Зеркало судьбы
Шрифт:
Брил его я. Лезвие бритвы скользнуло по правой щеке и оставило маленькую красную точку. «Блин, – мысленно возмутился я, – прыщик срезал!». Вспомнилось – когда отец брился, а для этого он использовал опасную бритву, то случалось и ему порезаться. Тогда он брал газету, отрывал от неё маленький кусочек и, смочив его слюной, прикладывал к ранке. Когда кровь засыхала, убирал этот странный пластырь.
Одевали мы отца в зале. Повязав ему галстук, привычным движением проверил, не туго ли? Мелькнула мысль: «Да покойнику теперь все равно!».
Живот и ноги отекли, и нам пришлось разрезать задники тапочек и поменять брючный ремень,
Наутро, предоставив остальное оставшимся родственникам, да подошедшей родне, мы отправились готовить место для последнего упокоения отца. Место под могилу нам выделили быстро, но оказалось, что участок напрочь продувается колючим морозным ветром и поэтому земля промерзла на всю глубину. Это мы поняли, когда за три часа углубились сантиметров на сорок. Хорошо, что брат работал в строительной организации! Часам к двум, пригнали компрессор и вагончик – теплушку. Стало намного легче, но все равно дело шло медленно, и когда прибыла похоронная процессия, то могила была готова лишь наполовину. Мысленно ругая друзей брата, которые дружно и весело пили водку в вагончике, я налегал на ручку перфоратора и, откалывая куски смерзшейся земли щедро напичканной камушками, долбил могилу своему отцу. Похоронили мы его часов в пять, а в семь часов, я донельзя измученный тяжелой работой и вымотанный бессонными ночами, приехал домой. Жил я в селе, в двадцати километрах от города. Затопив печку и наскоро поужинав разогретым борщом, отправился спать. Взял, было, свежий номер газеты, но желание читать пропало сразу. Положил её под кровать и там же, поближе, положил и очки.
В звенящей тишине весенней ночи, мысленно пожелав удачи своей супруге, а осталась она в городе, сдавать какие-то экзамены, буквально провалился в сон.
Несколько довольно увесистых шлепков по левому плечу, буквально выдернули меня из сна. «Какая сволочь будит меня! Я так вымотался за эти дни!» Вот, даже ругательство помню, хотя прошло столько лет! Однако вернемся в ту давнюю ночь ранней весны….
Не успел я развернуться лицом к наглецу, который осмелился будить меня, как ещё один шлепок по плечу, даже больно стало, и следом за ним кто-то сдёрнул с меня одеяло!

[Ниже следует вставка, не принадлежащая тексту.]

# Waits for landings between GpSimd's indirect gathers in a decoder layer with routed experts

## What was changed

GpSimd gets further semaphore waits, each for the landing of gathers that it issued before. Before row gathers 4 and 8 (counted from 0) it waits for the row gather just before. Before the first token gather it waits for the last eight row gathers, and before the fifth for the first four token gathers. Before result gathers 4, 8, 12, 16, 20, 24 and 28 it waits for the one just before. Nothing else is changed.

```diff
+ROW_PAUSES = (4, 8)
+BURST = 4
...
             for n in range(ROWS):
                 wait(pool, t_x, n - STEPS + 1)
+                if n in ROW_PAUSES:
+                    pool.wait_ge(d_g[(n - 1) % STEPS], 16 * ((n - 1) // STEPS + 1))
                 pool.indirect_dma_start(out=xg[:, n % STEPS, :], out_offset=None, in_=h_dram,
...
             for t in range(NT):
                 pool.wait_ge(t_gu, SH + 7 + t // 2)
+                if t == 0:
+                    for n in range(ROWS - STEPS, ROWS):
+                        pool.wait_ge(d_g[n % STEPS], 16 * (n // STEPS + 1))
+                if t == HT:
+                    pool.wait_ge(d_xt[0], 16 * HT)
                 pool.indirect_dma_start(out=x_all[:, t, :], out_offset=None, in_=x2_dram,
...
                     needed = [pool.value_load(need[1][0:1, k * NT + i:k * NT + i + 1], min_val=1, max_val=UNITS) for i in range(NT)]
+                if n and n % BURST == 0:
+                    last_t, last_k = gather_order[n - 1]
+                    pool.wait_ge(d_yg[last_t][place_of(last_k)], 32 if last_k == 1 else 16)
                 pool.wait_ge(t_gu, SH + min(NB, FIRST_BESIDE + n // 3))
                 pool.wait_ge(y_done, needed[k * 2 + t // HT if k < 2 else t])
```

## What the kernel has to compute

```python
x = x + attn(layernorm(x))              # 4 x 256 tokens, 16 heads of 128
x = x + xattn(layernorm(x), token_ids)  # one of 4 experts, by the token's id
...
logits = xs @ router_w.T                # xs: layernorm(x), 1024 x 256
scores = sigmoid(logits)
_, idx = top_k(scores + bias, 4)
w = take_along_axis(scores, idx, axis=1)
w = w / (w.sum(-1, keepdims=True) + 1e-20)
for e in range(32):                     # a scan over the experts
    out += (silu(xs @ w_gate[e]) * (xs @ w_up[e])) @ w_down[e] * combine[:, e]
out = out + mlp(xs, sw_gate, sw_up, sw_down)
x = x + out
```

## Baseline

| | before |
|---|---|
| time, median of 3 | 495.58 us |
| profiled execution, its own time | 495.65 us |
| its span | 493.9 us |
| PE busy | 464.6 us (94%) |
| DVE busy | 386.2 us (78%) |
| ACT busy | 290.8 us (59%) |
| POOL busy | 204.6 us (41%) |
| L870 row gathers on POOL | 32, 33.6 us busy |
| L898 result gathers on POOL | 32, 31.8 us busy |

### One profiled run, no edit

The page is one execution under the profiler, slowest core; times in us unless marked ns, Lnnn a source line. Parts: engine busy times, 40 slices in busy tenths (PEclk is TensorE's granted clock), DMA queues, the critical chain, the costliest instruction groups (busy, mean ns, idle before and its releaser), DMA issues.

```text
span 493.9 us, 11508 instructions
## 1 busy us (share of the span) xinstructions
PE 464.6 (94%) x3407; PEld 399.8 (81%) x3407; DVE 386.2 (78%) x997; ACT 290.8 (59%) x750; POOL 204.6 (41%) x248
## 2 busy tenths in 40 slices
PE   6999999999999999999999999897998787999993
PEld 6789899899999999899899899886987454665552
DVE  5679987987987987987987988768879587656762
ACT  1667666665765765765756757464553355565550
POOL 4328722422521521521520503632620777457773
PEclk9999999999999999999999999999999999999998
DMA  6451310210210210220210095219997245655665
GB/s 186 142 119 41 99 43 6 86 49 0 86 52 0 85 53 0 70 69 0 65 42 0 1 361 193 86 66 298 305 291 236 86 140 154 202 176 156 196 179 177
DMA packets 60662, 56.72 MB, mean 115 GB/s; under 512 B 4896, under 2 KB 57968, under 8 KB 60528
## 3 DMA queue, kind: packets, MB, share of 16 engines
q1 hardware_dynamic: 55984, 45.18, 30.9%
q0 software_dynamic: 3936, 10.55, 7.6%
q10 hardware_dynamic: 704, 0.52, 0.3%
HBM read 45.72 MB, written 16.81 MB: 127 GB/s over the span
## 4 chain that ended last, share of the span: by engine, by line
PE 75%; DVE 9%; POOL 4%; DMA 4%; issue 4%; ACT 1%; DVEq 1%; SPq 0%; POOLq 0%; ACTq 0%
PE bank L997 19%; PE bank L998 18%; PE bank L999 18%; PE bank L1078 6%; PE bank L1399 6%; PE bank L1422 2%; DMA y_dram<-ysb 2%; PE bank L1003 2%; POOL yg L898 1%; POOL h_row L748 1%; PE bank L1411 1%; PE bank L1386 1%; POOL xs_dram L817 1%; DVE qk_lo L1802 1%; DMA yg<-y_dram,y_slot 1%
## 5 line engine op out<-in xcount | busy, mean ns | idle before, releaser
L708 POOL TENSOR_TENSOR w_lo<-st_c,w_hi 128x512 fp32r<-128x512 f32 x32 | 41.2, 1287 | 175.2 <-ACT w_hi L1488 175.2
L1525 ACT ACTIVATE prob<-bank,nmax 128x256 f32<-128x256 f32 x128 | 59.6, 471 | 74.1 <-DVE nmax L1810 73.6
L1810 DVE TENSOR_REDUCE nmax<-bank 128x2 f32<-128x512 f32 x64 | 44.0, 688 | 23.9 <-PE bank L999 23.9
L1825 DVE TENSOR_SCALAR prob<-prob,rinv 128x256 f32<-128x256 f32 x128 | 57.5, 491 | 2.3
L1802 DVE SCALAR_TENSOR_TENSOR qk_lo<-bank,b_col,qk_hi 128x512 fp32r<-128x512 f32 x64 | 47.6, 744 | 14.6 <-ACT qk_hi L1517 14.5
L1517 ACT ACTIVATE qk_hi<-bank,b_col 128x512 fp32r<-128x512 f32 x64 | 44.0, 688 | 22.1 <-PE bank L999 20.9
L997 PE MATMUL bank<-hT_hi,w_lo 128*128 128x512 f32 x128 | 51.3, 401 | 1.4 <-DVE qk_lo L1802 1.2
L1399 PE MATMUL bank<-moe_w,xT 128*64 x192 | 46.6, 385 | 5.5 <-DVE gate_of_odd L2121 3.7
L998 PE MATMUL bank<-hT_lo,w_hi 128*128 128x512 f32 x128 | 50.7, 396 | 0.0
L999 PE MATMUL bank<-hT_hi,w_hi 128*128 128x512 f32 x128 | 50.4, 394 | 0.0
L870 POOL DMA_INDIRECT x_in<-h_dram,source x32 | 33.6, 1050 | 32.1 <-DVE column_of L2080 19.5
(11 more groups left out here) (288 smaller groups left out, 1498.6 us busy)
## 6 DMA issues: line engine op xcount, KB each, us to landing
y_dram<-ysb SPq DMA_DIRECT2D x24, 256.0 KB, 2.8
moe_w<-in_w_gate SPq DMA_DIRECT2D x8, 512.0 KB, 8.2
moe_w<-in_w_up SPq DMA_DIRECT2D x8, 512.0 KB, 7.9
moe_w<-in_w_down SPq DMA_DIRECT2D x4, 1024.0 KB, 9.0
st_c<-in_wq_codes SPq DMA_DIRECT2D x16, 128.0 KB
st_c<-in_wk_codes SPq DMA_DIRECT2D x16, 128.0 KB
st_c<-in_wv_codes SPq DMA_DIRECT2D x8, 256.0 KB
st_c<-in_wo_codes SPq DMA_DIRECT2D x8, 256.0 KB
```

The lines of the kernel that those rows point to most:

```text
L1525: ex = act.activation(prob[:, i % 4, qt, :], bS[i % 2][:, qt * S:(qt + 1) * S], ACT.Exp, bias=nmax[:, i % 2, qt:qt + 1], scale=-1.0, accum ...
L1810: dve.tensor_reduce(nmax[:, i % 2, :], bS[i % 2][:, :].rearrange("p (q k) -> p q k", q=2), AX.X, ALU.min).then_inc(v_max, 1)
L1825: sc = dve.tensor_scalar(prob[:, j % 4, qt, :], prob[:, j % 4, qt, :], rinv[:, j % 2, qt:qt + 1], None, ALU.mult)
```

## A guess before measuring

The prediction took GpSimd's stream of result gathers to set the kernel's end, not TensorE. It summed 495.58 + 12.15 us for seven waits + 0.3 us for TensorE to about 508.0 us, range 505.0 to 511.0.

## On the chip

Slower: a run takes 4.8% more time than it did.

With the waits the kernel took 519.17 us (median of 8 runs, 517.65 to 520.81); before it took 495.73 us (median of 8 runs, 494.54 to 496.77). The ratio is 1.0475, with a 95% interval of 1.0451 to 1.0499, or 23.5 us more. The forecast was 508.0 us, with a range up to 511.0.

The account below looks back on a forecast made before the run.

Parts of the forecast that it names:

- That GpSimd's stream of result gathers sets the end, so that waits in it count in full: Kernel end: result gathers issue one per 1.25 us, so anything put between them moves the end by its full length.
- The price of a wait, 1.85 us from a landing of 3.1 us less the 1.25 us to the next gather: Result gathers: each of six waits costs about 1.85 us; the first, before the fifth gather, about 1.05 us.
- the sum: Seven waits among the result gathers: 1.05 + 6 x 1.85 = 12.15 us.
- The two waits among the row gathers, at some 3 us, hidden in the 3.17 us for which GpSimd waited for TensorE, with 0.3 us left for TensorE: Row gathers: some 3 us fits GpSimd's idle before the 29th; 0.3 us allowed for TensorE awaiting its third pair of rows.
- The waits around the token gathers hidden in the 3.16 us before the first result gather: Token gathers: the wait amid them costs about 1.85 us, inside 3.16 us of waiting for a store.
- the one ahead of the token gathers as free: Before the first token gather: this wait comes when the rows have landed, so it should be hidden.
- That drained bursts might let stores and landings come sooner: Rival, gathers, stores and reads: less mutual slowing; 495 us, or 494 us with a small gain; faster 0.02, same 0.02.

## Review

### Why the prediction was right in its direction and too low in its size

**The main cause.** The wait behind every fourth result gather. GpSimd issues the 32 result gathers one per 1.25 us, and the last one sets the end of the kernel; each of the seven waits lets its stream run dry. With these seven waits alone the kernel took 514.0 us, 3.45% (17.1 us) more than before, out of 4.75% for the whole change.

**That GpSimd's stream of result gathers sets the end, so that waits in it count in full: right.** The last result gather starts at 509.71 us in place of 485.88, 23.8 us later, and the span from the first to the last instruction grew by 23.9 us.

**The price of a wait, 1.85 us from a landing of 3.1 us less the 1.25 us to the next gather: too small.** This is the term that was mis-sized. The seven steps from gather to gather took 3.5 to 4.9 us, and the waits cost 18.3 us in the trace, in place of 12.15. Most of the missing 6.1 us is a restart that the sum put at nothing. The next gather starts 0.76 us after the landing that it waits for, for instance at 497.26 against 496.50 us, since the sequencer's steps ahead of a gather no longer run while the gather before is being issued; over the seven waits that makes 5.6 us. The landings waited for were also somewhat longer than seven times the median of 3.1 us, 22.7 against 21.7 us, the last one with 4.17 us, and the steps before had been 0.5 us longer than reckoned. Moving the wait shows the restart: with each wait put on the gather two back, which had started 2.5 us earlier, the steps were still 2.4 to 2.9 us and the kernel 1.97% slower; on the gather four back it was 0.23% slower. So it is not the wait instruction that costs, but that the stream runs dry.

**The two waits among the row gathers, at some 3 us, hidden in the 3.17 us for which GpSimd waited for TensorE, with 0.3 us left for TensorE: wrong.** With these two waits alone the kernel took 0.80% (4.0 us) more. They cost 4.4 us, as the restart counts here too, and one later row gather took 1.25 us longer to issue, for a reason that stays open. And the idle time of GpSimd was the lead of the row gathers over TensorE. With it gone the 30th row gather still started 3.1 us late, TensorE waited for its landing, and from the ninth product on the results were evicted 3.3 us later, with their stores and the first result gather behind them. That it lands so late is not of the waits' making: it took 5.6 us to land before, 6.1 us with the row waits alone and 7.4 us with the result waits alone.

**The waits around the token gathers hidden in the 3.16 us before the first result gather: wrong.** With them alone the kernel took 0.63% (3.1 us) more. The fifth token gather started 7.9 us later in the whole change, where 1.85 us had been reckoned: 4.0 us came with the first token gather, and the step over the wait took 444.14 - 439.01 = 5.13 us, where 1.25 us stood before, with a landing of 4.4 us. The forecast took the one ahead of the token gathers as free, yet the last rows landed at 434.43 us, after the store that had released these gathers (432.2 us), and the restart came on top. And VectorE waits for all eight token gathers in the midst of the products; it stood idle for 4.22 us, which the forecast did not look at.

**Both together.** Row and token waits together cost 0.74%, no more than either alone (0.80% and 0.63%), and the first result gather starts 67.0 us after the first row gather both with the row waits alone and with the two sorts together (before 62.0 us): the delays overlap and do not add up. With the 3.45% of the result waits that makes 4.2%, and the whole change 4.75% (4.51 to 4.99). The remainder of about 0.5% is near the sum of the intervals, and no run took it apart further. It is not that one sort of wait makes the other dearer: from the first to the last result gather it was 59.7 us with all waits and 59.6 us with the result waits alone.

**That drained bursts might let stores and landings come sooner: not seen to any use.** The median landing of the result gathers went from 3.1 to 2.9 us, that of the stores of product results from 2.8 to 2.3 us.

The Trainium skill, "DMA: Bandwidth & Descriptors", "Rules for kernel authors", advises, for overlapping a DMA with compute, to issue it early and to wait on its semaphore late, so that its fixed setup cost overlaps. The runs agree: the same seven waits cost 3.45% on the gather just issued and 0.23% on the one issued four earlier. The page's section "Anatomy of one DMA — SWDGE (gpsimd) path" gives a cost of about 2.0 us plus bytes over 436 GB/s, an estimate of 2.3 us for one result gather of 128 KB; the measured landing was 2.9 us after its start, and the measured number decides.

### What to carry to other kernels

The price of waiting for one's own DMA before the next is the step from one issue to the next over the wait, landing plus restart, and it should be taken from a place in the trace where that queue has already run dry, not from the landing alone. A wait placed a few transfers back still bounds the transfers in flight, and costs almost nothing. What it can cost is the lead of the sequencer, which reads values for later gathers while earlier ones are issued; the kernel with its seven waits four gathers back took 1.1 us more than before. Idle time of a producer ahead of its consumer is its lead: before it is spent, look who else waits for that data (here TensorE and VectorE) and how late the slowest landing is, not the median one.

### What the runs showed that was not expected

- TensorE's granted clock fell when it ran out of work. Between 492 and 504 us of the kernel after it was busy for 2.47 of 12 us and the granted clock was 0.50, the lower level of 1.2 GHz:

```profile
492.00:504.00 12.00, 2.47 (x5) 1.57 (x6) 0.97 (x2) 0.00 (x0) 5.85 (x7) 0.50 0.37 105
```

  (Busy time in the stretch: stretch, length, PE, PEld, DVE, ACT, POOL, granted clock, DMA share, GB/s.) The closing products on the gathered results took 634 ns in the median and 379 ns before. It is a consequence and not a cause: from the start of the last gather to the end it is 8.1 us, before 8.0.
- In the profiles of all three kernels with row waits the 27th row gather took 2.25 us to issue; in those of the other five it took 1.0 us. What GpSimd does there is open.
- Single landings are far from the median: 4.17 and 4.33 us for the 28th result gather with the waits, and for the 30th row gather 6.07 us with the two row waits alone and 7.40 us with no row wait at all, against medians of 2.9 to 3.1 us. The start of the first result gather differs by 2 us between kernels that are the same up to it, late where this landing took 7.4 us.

– Давай, вставай, я в гости пришел! – прозвучал ясный и чистый голос.
«А вот это уже слишком!» – с этой мыслью и закипая праведным гневом, развернулся в пространство комнаты. Дальнейшее так отчетливо врезалось в мою память, что даже сейчас, вижу все ясно, словно набор ярких, цветных картин.
Всю комнату заливал прозрачно-зелёный свет. Нет, это был не солнечный свет, тот намного мягче и желтее, это было похоже на свет полной луны светящей через зелёную крону деревьев. Вся обстановка комнаты была залита им и отчётливо видна. Посредине комнаты стоял …. отец! Сказать, что я испугался, нет, скорее это было крайнее изумление.
Был он одет в тот же самый костюм, вот только пуговицы на нем были расстёгнуты, он не любил быть «зачехлённым», так он это называл. Я, машинально зафиксировал, что бечёвка, которой мы заменили его ремень, была повязана «бантиком», хотя я сам вязал её на один узел. На ногах не было тапочек, только чёрные носки. Узел галстука был ослаблен и даже немного распущен. И – это уже слишком! Порез на его щеке от моего бритья был залеплен клочком газеты!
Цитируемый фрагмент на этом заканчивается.